**INSTRUCTIONS FOR THE TASK:** The records that follow must be repeated verbatim, every one of them.

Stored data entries
= Beginning of Section =
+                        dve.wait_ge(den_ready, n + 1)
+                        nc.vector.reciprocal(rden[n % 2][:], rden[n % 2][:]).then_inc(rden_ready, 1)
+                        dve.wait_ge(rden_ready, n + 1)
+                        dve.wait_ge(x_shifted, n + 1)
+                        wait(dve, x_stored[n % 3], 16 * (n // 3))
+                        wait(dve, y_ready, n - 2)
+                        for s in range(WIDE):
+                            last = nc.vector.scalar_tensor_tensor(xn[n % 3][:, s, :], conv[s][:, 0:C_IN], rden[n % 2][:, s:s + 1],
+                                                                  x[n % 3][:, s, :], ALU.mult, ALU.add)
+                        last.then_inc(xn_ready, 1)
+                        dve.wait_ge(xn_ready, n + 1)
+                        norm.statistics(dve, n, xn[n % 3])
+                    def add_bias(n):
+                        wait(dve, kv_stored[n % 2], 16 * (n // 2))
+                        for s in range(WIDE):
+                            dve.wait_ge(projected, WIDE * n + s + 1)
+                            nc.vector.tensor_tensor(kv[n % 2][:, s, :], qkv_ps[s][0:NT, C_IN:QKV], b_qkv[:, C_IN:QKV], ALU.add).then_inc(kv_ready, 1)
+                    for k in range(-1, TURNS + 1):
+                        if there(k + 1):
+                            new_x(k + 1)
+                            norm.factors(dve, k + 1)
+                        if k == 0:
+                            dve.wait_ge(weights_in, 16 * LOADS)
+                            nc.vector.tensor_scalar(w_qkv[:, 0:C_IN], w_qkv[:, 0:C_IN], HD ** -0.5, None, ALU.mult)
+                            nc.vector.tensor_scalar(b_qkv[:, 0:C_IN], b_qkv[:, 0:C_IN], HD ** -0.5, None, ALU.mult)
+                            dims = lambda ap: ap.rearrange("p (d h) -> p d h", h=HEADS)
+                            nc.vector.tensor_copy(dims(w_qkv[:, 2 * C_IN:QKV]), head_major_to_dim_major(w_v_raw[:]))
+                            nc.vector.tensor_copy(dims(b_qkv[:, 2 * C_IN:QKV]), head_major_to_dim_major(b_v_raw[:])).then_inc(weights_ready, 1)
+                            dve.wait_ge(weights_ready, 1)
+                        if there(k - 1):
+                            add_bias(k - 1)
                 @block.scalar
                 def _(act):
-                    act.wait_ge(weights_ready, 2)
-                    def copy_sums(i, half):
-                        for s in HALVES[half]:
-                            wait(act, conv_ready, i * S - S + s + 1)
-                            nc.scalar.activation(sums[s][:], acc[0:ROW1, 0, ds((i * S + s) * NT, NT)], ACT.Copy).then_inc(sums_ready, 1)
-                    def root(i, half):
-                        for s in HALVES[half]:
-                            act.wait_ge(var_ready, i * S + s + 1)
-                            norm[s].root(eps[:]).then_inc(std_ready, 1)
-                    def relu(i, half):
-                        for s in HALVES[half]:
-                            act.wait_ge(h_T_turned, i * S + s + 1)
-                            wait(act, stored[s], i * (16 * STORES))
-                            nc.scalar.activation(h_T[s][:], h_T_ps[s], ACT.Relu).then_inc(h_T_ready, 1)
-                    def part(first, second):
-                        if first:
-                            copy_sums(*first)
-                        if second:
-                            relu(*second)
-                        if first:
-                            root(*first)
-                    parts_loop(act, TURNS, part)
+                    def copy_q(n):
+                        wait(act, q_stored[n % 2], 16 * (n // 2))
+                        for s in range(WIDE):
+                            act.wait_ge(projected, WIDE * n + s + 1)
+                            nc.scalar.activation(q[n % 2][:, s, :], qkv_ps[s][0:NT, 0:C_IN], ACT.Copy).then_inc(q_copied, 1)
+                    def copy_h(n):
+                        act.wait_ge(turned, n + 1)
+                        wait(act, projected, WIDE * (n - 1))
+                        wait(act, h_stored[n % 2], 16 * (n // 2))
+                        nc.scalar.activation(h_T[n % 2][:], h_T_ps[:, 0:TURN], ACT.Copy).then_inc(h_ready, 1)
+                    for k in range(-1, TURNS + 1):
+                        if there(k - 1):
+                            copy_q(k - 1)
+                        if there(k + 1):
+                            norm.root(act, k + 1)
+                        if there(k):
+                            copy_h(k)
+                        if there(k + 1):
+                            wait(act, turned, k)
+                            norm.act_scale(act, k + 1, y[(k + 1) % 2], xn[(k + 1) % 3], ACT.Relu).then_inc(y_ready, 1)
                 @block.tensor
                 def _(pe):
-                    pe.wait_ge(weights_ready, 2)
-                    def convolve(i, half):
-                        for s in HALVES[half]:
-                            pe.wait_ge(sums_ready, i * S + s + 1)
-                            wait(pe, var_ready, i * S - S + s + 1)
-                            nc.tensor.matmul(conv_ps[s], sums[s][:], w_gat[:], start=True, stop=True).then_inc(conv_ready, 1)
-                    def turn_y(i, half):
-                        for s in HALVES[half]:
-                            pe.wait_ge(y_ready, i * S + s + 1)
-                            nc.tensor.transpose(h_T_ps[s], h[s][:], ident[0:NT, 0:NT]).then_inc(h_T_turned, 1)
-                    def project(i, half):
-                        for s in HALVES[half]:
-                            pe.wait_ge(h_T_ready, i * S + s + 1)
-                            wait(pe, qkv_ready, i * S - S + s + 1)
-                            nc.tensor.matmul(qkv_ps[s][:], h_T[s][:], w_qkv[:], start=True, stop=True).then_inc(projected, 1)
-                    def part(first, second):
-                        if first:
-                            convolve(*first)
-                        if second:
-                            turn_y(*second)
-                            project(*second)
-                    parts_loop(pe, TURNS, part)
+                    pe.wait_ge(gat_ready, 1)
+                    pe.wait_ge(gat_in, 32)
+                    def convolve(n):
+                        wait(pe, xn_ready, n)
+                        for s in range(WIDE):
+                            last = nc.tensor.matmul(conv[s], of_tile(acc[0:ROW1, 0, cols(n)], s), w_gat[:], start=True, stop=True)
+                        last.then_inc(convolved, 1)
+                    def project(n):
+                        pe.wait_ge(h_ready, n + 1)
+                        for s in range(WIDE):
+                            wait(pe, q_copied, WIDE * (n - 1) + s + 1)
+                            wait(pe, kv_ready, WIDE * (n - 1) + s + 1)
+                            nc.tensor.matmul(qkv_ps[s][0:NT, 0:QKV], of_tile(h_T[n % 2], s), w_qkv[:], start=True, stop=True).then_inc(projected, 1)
= End of Section =
**OUTPUT BELOW:**
+                        dve.wait_ge(den_ready, n + 1)
+                        nc.vector.reciprocal(rden[n % 2][:], rden[n % 2][:]).then_inc(rden_ready, 1)
+                        dve.wait_ge(rden_ready, n + 1)
+                        dve.wait_ge(x_shifted, n + 1)
+                        wait(dve, x_stored[n % 3], 16 * (n // 3))
+                        wait(dve, y_ready, n - 2)
+                        for s in range(WIDE):
+                            last = nc.vector.scalar_tensor_tensor(xn[n % 3][:, s, :], conv[s][:, 0:C_IN], rden[n % 2][:, s:s + 1],
+                                                                  x[n % 3][:, s, :], ALU.mult, ALU.add)
+                        last.then_inc(xn_ready, 1)
+                        dve.wait_ge(xn_ready, n + 1)
+                        norm.statistics(dve, n, xn[n % 3])
+                    def add_bias(n):
+                        wait(dve, kv_stored[n % 2], 16 * (n // 2))
+                        for s in range(WIDE):
+                            dve.wait_ge(projected, WIDE * n + s + 1)
+                            nc.vector.tensor_tensor(kv[n % 2][:, s, :], qkv_ps[s][0:NT, C_IN:QKV], b_qkv[:, C_IN:QKV], ALU.add).then_inc(kv_ready, 1)
+                    for k in range(-1, TURNS + 1):
+                        if there(k + 1):
+                            new_x(k + 1)
+                            norm.factors(dve, k + 1)
+                        if k == 0:
+                            dve.wait_ge(weights_in, 16 * LOADS)
+                            nc.vector.tensor_scalar(w_qkv[:, 0:C_IN], w_qkv[:, 0:C_IN], HD ** -0.5, None, ALU.mult)
+                            nc.vector.tensor_scalar(b_qkv[:, 0:C_IN], b_qkv[:, 0:C_IN], HD ** -0.5, None, ALU.mult)
+                            dims = lambda ap: ap.rearrange("p (d h) -> p d h", h=HEADS)
+                            nc.vector.tensor_copy(dims(w_qkv[:, 2 * C_IN:QKV]), head_major_to_dim_major(w_v_raw[:]))
+                            nc.vector.tensor_copy(dims(b_qkv[:, 2 * C_IN:QKV]), head_major_to_dim_major(b_v_raw[:])).then_inc(weights_ready, 1)
+                            dve.wait_ge(weights_ready, 1)
+                        if there(k - 1):
+                            add_bias(k - 1)
                 @block.scalar
                 def _(act):
-                    act.wait_ge(weights_ready, 2)
-                    def copy_sums(i, half):
-                        for s in HALVES[half]:
-                            wait(act, conv_ready, i * S - S + s + 1)
-                            nc.scalar.activation(sums[s][:], acc[0:ROW1, 0, ds((i * S + s) * NT, NT)], ACT.Copy).then_inc(sums_ready, 1)
-                    def root(i, half):
-                        for s in HALVES[half]:
-                            act.wait_ge(var_ready, i * S + s + 1)
-                            norm[s].root(eps[:]).then_inc(std_ready, 1)
-                    def relu(i, half):
-                        for s in HALVES[half]:
-                            act.wait_ge(h_T_turned, i * S + s + 1)
-                            wait(act, stored[s], i * (16 * STORES))
-                            nc.scalar.activation(h_T[s][:], h_T_ps[s], ACT.Relu).then_inc(h_T_ready, 1)
-                    def part(first, second):
-                        if first:
-                            copy_sums(*first)
-                        if second:
-                            relu(*second)
-                        if first:
-                            root(*first)
-                    parts_loop(act, TURNS, part)
+                    def copy_q(n):
+                        wait(act, q_stored[n % 2], 16 * (n // 2))
+                        for s in range(WIDE):
+                            act.wait_ge(projected, WIDE * n + s + 1)
+                            nc.scalar.activation(q[n % 2][:, s, :], qkv_ps[s][0:NT, 0:C_IN], ACT.Copy).then_inc(q_copied, 1)
+                    def copy_h(n):
+                        act.wait_ge(turned, n + 1)
+                        wait(act, projected, WIDE * (n - 1))
+                        wait(act, h_stored[n % 2], 16 * (n // 2))
+                        nc.scalar.activation(h_T[n % 2][:], h_T_ps[:, 0:TURN], ACT.Copy).then_inc(h_ready, 1)
+                    for k in range(-1, TURNS + 1):
+                        if there(k - 1):
+                            copy_q(k - 1)
+                        if there(k + 1):
+                            norm.root(act, k + 1)
+                        if there(k):
+                            copy_h(k)
+                        if there(k + 1):
+                            wait(act, turned, k)
+                            norm.act_scale(act, k + 1, y[(k + 1) % 2], xn[(k + 1) % 3], ACT.Relu).then_inc(y_ready, 1)
                 @block.tensor
                 def _(pe):
-                    pe.wait_ge(weights_ready, 2)
-                    def convolve(i, half):
-                        for s in HALVES[half]:
-                            pe.wait_ge(sums_ready, i * S + s + 1)
-                            wait(pe, var_ready, i * S - S + s + 1)
-                            nc.tensor.matmul(conv_ps[s], sums[s][:], w_gat[:], start=True, stop=True).then_inc(conv_ready, 1)
-                    def turn_y(i, half):
-                        for s in HALVES[half]:
-                            pe.wait_ge(y_ready, i * S + s + 1)
-                            nc.tensor.transpose(h_T_ps[s], h[s][:], ident[0:NT, 0:NT]).then_inc(h_T_turned, 1)
-                    def project(i, half):
-                        for s in HALVES[half]:
-                            pe.wait_ge(h_T_ready, i * S + s + 1)
-                            wait(pe, qkv_ready, i * S - S + s + 1)
-                            nc.tensor.matmul(qkv_ps[s][:], h_T[s][:], w_qkv[:], start=True, stop=True).then_inc(projected, 1)
-                    def part(first, second):
-                        if first:
-                            convolve(*first)
-                        if second:
-                            turn_y(*second)
-                            project(*second)
-                    parts_loop(pe, TURNS, part)
+                    pe.wait_ge(gat_ready, 1)
+                    pe.wait_ge(gat_in, 32)
+                    def convolve(n):
+                        wait(pe, xn_ready, n)
+                        for s in range(WIDE):
+                            last = nc.tensor.matmul(conv[s], of_tile(acc[0:ROW1, 0, cols(n)], s), w_gat[:], start=True, stop=True)
+                        last.then_inc(convolved, 1)
+                    def project(n):
+                        pe.wait_ge(h_ready, n + 1)
+                        for s in range(WIDE):
+                            wait(pe, q_copied, WIDE * (n - 1) + s + 1)
+                            wait(pe, kv_ready, WIDE * (n - 1) + s + 1)
+                            nc.tensor.matmul(qkv_ps[s][0:NT, 0:QKV], of_tile(h_T[n % 2], s), w_qkv[:], start=True, stop=True).then_inc(projected, 1)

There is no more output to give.